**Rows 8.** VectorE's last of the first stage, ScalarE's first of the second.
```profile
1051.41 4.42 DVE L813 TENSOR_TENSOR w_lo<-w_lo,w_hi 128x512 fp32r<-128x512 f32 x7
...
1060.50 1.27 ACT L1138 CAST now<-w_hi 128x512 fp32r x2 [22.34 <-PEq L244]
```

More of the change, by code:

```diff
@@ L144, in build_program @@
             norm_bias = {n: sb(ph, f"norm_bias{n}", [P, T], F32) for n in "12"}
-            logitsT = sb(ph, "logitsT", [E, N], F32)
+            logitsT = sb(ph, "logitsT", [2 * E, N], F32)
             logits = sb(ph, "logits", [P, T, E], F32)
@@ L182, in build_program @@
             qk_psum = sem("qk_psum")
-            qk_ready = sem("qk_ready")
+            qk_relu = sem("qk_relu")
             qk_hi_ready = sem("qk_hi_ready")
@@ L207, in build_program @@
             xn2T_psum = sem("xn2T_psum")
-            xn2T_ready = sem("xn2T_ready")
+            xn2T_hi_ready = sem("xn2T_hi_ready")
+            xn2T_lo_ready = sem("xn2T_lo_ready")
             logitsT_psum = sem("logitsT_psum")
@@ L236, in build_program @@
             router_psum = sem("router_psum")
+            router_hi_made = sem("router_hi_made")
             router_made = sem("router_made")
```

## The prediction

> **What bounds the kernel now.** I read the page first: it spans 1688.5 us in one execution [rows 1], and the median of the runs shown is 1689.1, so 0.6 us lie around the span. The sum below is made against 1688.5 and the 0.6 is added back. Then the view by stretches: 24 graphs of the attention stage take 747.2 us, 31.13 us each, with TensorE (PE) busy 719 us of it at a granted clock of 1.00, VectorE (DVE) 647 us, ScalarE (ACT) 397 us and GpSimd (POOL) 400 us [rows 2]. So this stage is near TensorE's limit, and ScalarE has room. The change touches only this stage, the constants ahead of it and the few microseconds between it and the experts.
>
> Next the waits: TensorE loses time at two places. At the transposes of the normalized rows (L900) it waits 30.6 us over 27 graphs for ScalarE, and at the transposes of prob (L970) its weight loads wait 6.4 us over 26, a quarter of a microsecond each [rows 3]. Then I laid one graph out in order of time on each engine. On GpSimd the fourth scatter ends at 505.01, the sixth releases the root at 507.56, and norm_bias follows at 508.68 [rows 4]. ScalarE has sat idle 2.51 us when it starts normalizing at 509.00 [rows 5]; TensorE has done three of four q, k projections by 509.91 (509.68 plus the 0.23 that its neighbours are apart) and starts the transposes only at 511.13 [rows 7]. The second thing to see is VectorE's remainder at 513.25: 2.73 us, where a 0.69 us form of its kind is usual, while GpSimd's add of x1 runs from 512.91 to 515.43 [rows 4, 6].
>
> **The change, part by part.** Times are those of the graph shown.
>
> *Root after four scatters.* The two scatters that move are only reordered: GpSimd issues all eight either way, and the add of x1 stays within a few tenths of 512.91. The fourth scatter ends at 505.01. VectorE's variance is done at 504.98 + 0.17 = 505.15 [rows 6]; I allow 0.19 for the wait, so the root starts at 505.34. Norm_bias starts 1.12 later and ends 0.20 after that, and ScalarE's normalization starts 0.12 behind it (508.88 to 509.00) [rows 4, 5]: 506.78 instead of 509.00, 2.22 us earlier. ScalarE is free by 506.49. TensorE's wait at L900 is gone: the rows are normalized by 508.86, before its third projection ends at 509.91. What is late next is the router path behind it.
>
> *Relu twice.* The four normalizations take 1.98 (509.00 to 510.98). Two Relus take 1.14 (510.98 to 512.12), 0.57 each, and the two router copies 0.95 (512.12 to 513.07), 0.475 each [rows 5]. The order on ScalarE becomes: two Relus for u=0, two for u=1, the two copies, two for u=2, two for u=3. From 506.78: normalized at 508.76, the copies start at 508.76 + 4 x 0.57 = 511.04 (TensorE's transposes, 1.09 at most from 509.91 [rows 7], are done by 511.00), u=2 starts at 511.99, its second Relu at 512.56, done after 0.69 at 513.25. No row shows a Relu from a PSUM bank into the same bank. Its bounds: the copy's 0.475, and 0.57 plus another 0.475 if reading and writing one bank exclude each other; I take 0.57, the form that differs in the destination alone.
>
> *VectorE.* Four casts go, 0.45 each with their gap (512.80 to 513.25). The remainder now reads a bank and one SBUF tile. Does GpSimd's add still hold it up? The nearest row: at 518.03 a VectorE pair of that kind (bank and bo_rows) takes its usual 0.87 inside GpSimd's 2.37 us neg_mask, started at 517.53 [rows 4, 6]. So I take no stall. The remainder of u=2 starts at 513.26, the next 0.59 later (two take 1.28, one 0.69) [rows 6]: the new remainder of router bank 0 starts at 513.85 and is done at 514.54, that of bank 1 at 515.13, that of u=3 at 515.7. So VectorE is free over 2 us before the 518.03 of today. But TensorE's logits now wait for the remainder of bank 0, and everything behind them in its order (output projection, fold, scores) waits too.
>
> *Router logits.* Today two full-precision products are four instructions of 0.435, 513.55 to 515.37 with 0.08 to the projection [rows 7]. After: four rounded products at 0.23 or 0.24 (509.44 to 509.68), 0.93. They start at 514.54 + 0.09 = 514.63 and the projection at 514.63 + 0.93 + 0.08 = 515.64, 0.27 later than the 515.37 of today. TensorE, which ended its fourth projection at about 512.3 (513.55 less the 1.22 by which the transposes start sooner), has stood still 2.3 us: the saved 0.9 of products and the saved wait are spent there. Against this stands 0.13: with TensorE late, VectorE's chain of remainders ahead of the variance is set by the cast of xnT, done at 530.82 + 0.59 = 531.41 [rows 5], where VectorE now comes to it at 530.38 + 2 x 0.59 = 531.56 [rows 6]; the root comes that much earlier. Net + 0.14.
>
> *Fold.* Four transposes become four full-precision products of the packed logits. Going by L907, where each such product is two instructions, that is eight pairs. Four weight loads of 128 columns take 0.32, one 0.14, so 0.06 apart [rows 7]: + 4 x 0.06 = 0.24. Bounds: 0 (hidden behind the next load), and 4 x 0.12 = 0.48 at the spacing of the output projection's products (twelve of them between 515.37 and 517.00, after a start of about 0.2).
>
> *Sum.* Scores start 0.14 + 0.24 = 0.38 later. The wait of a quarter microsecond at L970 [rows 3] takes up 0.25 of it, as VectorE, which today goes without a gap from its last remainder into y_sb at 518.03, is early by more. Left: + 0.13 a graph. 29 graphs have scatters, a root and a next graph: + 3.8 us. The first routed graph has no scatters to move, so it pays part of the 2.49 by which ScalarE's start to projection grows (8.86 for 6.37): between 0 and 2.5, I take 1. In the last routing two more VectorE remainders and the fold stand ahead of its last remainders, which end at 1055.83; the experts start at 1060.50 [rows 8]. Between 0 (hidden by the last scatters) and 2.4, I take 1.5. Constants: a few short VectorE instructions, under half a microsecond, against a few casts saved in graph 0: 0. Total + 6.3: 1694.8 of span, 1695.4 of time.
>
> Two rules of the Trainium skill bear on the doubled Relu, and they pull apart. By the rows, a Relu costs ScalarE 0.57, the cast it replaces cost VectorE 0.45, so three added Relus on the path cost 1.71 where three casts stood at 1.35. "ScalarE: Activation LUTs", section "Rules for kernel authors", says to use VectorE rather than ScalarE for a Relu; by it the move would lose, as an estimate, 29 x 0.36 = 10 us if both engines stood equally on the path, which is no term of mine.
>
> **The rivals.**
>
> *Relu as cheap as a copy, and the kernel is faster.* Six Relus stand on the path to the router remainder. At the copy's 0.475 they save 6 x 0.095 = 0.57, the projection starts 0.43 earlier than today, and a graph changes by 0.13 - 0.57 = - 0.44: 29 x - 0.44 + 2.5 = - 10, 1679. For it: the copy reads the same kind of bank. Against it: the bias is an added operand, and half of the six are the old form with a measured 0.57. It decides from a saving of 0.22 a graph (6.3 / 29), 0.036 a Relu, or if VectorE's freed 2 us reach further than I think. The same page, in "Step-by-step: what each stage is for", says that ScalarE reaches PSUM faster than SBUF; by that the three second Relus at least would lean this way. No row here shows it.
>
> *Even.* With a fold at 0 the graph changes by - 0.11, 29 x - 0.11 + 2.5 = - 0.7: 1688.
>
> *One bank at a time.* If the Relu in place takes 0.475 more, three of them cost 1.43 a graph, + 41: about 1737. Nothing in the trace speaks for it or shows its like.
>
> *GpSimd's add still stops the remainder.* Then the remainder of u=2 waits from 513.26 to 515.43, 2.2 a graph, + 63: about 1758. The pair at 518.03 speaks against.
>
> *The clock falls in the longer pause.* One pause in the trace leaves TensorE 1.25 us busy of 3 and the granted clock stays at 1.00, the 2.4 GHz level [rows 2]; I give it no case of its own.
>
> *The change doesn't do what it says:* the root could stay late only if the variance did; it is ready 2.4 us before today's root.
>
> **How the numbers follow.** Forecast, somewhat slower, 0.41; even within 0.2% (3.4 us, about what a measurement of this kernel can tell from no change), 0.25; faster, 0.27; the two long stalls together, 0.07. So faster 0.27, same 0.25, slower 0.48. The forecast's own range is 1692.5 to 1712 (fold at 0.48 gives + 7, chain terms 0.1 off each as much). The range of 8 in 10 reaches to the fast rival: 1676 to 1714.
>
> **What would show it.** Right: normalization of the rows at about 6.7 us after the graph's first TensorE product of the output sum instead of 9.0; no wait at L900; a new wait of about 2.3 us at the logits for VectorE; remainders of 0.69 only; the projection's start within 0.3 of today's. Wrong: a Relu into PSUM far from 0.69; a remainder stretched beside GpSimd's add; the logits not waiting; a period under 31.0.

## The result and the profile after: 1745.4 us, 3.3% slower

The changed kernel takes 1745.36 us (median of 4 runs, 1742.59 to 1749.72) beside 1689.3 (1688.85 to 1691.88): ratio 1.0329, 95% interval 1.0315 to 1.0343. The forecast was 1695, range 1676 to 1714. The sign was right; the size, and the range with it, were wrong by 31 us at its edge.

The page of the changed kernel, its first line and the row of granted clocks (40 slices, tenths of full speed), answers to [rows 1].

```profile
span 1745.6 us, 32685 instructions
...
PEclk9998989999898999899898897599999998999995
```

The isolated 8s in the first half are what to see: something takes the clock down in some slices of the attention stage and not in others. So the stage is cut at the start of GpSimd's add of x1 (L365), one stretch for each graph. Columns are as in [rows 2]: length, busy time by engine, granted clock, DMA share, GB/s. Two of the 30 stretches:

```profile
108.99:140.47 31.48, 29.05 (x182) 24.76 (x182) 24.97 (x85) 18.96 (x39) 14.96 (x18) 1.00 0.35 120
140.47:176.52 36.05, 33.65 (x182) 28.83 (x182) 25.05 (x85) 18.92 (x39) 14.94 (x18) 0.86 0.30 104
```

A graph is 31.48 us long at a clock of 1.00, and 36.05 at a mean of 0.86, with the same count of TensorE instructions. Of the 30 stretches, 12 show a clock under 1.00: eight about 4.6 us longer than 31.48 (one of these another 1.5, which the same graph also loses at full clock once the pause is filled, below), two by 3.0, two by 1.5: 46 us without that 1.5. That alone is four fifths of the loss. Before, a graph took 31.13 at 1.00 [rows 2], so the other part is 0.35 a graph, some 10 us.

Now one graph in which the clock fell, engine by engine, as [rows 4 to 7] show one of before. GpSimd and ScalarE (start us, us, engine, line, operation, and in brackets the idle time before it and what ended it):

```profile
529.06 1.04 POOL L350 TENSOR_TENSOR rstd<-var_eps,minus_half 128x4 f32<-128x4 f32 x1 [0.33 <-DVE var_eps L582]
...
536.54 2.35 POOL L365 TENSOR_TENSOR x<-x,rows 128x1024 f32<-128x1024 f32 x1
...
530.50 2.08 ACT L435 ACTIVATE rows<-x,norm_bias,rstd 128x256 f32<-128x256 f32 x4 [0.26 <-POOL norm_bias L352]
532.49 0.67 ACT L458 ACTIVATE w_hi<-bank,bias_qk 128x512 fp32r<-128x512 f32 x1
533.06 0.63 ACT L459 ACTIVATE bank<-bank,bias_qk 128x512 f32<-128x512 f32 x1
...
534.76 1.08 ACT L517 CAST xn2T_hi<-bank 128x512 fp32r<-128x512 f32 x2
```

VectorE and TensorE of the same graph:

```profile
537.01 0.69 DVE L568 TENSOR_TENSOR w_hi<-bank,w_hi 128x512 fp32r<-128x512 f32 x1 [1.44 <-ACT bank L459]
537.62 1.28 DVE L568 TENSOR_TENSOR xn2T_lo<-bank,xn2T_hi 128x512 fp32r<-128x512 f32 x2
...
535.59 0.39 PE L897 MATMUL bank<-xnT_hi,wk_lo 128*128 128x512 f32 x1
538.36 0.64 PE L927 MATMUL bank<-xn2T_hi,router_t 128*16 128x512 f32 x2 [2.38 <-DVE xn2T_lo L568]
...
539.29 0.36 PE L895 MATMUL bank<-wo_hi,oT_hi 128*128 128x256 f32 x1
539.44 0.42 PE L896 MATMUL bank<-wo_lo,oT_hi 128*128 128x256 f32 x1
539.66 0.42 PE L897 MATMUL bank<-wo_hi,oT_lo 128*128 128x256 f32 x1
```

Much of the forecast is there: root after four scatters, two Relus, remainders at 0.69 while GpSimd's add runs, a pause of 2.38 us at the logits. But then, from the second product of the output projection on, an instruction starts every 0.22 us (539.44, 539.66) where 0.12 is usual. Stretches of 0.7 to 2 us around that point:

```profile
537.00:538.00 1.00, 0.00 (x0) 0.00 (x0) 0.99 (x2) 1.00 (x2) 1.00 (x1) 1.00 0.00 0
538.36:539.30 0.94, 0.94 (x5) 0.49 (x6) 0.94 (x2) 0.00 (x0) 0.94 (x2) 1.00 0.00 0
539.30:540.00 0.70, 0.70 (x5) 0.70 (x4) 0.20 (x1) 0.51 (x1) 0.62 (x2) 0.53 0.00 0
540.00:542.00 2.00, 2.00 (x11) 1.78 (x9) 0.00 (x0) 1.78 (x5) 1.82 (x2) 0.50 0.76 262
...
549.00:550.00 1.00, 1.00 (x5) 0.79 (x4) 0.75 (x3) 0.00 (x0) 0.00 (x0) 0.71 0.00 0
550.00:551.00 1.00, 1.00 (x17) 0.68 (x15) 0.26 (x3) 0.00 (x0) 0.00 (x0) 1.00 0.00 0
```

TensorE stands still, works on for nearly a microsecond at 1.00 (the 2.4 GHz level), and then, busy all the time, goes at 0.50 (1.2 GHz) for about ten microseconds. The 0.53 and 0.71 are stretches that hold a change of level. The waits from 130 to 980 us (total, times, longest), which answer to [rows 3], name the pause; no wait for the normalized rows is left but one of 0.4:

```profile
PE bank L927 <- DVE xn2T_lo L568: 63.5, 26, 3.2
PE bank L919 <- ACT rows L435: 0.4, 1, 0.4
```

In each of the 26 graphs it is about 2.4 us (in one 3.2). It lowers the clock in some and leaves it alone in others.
====
## Aim of the task
Look through the material above for the string "stays" and copy each line that has it.

## Problem solution
> *Root after four scatters.* The two scatters that move are only reordered: GpSimd issues all eight either way, and the add of x1 stays within a few tenths of 512.91. The fourth scatter ends at 505.01. VectorE's variance is done at 504.98 + 0.17 = 505.15 [rows 6]; I allow 0.19 for the wait, so the root starts at 505.34. Norm_bias starts 1.12 later and ends 0.20 after that, and ScalarE's normalization starts 0.12 behind it (508.88 to 509.00) [rows 4, 5]: 506.78 instead of 509.00, 2.22 us earlier. ScalarE is free by 506.49. TensorE's wait at L900 is gone: the rows are normalized by 508.86, before its third projection ends at 509.91. What is late next is the router path behind it.
> *The clock falls in the longer pause.* One pause in the trace leaves TensorE 1.25 us busy of 3 and the granted clock stays at 1.00, the 2.4 GHz level [rows 2]; I give it no case of its own.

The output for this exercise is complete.